The foreign_key constraint takes a reference in the form asset_name.column_name. This is metadata only — use a referential quality check to enforce the relationship.
Output Metadata
Output assets support maturity and freshness fields for lifecycle and SLA documentation.
Maturity
The maturity field indicates the lifecycle stage of an output dataset.
| Value | Description |
|---|---|
high | Production-grade. Stable schema, monitored, with SLA. |
medium | In active development. Schema may change. |
low | Experimental or prototype. No guarantees. |
deprecated | Scheduled for removal. Consumers should migrate. |
output:
- name: daily_revenue
format: parquet
path: "output/daily_revenue"
from: aggregated_revenue
maturity: high
description: "Daily revenue aggregates. Feeds the executive dashboard."

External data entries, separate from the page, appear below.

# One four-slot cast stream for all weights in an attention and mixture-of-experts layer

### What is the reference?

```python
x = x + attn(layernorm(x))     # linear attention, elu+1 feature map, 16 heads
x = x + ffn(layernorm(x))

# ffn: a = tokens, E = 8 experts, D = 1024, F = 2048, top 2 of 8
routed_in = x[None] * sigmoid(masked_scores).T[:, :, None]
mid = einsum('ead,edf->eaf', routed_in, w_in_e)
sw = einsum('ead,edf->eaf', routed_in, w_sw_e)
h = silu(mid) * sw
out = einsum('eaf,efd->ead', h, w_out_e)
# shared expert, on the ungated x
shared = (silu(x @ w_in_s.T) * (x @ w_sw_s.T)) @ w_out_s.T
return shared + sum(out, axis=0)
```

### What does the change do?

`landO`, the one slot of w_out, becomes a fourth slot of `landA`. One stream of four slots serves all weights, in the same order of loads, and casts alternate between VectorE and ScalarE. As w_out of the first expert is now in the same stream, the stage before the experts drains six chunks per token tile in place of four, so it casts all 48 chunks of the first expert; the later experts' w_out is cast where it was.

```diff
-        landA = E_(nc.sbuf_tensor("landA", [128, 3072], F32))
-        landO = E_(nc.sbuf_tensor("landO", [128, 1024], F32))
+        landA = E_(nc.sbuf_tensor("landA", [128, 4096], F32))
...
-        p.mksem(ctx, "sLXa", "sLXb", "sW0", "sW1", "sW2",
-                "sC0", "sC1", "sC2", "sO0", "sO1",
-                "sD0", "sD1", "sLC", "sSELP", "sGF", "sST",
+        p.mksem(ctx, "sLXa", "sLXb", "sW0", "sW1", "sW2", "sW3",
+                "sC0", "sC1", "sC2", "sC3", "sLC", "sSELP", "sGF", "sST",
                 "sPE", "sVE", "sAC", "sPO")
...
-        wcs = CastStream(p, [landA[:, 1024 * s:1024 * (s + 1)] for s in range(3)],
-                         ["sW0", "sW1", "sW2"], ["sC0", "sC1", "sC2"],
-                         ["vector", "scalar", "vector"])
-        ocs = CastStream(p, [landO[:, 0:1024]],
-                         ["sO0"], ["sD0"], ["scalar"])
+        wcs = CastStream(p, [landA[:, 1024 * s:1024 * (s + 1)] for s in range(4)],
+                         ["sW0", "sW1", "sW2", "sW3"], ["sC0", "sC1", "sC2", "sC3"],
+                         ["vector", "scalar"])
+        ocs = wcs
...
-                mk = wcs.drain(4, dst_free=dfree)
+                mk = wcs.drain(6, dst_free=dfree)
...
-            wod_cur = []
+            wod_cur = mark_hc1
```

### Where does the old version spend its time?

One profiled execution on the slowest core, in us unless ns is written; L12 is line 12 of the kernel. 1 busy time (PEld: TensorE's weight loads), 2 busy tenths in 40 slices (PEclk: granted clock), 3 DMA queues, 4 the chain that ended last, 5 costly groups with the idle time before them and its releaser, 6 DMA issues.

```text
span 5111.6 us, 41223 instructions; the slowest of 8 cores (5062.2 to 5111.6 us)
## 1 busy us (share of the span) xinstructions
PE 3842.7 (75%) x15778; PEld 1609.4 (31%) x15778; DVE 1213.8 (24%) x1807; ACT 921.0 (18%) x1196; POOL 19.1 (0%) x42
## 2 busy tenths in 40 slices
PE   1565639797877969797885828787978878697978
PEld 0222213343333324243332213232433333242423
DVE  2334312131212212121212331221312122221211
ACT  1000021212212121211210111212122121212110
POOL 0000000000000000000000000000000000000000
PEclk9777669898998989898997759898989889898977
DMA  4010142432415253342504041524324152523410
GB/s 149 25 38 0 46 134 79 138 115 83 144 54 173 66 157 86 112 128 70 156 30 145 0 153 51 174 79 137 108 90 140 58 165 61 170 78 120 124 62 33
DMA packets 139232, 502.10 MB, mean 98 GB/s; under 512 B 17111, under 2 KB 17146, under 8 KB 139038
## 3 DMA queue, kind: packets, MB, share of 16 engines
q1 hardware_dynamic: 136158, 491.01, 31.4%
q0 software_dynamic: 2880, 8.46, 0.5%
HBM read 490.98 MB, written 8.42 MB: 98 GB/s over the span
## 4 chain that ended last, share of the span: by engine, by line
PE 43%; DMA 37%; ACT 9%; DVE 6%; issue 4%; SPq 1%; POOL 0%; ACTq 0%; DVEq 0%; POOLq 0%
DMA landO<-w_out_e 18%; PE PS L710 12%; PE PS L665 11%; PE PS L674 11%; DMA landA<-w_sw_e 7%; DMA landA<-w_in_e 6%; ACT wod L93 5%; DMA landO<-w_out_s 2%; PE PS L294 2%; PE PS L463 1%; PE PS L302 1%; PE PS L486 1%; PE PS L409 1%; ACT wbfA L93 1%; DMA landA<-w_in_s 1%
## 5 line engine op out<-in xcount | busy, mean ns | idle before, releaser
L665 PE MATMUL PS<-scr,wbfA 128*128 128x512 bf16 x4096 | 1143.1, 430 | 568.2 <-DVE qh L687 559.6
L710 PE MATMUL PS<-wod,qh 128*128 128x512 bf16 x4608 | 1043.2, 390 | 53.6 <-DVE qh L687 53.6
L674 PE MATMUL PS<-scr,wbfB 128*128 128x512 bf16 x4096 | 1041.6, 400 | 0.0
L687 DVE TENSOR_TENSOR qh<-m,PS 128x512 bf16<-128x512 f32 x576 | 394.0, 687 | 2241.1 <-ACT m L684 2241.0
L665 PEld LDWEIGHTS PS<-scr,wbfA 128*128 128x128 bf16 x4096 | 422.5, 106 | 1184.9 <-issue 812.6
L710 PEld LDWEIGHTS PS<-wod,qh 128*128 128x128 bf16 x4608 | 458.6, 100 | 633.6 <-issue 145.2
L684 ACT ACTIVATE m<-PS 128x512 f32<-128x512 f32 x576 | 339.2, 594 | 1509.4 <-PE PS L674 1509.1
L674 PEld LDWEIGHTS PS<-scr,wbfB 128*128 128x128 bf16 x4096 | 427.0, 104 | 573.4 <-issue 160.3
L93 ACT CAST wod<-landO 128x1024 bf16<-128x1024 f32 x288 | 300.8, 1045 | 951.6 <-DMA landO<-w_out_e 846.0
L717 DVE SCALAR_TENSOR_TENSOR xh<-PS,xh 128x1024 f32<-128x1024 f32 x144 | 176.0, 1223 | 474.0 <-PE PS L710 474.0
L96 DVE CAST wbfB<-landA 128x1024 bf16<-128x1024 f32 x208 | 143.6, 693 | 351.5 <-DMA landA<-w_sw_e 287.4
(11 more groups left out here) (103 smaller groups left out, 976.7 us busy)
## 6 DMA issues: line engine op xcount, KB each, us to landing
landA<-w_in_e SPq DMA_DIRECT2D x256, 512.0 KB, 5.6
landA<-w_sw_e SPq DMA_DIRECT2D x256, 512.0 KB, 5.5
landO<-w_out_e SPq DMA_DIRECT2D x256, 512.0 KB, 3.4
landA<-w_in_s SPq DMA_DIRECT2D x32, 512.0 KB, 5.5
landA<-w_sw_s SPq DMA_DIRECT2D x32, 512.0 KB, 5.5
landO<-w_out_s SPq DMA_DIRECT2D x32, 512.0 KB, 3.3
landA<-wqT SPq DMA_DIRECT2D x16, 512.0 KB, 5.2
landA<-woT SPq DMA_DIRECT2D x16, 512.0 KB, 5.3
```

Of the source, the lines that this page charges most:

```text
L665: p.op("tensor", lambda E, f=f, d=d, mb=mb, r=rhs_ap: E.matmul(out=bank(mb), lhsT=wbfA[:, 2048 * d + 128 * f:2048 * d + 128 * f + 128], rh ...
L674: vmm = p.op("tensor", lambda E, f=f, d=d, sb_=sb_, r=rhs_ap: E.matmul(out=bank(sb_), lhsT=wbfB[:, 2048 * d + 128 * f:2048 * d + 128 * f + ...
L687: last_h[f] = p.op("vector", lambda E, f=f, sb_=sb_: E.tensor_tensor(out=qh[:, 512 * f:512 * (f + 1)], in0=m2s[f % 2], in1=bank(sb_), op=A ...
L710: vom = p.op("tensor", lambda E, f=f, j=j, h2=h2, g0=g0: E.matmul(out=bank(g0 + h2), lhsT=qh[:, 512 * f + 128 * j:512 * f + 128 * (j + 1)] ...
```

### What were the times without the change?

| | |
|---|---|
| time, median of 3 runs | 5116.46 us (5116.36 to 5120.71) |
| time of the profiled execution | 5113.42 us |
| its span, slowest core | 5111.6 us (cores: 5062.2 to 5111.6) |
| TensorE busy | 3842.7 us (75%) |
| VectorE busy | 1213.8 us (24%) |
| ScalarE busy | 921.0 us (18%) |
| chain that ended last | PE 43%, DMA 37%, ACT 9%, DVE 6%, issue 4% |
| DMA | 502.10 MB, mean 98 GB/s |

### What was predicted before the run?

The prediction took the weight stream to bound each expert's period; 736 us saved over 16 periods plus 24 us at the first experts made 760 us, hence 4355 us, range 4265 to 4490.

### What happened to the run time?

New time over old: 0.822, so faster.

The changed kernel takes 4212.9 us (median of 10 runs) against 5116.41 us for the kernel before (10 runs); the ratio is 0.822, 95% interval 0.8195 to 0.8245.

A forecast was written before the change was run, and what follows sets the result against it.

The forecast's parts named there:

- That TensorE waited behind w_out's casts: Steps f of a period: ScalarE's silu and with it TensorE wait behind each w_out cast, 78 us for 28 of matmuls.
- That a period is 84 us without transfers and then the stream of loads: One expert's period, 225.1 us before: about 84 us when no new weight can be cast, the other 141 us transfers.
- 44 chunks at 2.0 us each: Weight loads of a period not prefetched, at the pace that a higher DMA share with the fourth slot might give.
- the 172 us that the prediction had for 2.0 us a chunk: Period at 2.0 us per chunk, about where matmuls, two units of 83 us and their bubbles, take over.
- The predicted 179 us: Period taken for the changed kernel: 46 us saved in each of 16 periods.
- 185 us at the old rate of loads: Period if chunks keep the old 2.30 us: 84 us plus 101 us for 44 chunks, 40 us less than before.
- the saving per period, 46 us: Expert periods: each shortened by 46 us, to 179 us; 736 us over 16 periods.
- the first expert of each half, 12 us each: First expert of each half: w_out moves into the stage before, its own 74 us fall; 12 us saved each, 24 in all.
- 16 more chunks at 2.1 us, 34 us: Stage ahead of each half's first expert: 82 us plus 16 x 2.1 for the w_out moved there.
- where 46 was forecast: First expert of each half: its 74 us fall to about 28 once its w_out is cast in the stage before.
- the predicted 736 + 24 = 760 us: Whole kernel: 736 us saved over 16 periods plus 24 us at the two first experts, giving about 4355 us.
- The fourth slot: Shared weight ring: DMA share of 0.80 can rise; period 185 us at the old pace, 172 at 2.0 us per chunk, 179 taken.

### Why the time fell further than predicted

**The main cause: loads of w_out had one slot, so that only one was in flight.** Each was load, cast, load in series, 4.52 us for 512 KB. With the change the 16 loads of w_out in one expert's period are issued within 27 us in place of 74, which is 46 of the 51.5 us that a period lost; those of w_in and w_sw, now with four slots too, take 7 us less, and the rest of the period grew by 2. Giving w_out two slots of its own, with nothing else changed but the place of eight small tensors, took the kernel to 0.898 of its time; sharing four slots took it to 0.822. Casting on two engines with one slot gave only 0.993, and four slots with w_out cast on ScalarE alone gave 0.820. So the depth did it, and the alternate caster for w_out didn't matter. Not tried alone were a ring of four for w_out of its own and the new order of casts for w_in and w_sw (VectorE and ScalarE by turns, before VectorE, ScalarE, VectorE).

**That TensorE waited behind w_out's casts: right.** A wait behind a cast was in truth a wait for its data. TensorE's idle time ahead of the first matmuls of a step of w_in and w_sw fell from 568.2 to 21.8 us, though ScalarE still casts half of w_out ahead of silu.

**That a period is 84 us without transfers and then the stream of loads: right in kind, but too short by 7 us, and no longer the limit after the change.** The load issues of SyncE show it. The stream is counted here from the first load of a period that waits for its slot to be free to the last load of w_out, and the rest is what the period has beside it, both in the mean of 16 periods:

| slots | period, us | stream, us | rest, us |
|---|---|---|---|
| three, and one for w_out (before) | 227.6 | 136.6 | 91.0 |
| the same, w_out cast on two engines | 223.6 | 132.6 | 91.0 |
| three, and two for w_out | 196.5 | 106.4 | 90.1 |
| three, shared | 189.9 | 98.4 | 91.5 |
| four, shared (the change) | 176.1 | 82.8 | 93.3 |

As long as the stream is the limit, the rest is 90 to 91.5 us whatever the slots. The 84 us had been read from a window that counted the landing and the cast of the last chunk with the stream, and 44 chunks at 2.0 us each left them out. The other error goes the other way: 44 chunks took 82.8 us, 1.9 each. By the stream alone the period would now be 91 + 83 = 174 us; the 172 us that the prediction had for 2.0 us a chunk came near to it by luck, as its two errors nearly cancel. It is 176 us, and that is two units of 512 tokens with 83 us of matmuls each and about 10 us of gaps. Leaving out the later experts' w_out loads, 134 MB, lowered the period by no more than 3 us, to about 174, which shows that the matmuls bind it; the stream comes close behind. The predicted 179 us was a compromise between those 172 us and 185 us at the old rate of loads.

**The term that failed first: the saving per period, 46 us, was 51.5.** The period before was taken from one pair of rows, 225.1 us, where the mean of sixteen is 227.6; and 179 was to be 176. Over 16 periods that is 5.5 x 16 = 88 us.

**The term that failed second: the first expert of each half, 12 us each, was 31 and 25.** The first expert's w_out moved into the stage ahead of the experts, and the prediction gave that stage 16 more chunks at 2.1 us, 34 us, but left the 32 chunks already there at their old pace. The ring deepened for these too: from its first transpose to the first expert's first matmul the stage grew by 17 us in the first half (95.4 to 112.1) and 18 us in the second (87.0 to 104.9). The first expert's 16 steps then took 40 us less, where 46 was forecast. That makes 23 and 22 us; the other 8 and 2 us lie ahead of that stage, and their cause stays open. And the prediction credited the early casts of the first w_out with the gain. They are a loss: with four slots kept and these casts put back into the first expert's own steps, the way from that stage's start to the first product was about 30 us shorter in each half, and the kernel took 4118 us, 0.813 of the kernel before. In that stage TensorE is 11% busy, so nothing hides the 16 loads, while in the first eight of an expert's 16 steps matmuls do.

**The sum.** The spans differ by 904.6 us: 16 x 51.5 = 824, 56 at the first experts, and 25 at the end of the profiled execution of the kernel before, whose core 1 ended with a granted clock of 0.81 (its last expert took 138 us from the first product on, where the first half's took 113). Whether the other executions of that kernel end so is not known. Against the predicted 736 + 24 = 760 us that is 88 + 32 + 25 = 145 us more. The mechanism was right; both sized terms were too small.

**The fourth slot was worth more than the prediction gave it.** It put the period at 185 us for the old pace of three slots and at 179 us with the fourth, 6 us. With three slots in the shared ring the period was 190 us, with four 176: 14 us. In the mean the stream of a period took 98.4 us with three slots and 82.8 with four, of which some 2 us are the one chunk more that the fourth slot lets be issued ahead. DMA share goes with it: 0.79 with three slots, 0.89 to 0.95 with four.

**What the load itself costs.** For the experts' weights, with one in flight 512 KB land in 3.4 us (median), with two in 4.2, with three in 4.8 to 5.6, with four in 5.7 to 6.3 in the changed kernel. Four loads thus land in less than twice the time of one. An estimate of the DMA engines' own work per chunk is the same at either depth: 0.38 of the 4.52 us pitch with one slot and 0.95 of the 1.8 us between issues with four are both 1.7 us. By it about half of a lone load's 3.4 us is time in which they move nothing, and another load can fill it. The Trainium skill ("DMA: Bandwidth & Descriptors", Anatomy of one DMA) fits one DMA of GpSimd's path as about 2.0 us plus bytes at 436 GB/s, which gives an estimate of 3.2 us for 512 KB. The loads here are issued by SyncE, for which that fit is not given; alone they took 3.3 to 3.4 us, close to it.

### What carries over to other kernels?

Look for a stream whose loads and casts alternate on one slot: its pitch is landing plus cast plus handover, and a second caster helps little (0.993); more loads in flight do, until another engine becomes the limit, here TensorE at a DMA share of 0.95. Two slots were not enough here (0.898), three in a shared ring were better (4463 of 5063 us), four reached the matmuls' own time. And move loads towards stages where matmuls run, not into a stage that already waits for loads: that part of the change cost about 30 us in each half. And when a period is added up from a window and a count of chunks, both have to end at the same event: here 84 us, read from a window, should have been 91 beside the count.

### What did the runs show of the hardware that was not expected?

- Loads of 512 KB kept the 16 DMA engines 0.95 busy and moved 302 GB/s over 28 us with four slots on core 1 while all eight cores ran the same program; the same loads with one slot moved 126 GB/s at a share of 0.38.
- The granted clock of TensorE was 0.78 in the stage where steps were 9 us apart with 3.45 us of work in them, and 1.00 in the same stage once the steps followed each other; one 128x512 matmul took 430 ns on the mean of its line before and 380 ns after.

tags: [finance, production]
owner:
name: Data Engineering
email: data-eng@company.com
- name: experimental_features
format: parquet
path: "output/exp_features"
from: feature_engineering
maturity: low
description: "Experimental ML features. Schema may change without notice."
Freshness
The freshness field on outputs declares the expected maximum age of the data as an ISO 8601 duration. This is metadata only — it documents the SLA but does not enforce it. Use a freshness quality check to enforce freshness.
output:
- name: daily_revenue
format: parquet
path: "output/daily_revenue"
from: aggregated_revenue
freshness: "PT24H" # data should be at most 24 hours old
maturity: high
Complete Example
A pipeline definition combining asset-level and column-level metadata across inputs and outputs.
input:
- name: customers
format: parquet
path: "data/customers"
description: "Master customer table from CRM"
tags: [pii, crm]
owner:
name: CRM Team
email: crm@company.com
type: business
meta:
source_system: salesforce
columns:
- name: customer_id
description: "Unique customer identifier"
constraints: [primary_key]
tags: [primary_key]
- name: email
description: "Customer email address"
tags: [pii, contact]
constraints: [not_null]
meta:
sensitivity: high
retention_days: 365
glossaryTerm: "customer_email"
- name: name
description: "Full customer name"
tags: [pii]
constraints: [not_null]
- name: region
description: "Geographic region"
glossaryTerm: "geo_region"
- name: orders
format: parquet
path: "data/orders"
description: "Transaction orders"
tags: [finance, transactional]
columns:
- name: order_id
constraints: [primary_key]
- name: customer_id
constraints: [not_null, "foreign_key(customers.customer_id)"]
- name: amount
constraints: [not_null]
glossaryTerm: "order_amount"
output:
- name: customer_summary
format: parquet
path: "output/customer_summary"
from: aggregated_customers
maturity: high
freshness: "PT24H"
description: "Aggregated customer metrics for reporting"
tags: [finance, production]
owner:
name: Data Engineering
email: data-eng@company.com
type: technical
- name: experimental_segments
format: parquet
path: "output/segments"
from: segmentation
maturity: low
description: "Experimental customer segmentation. Schema unstable."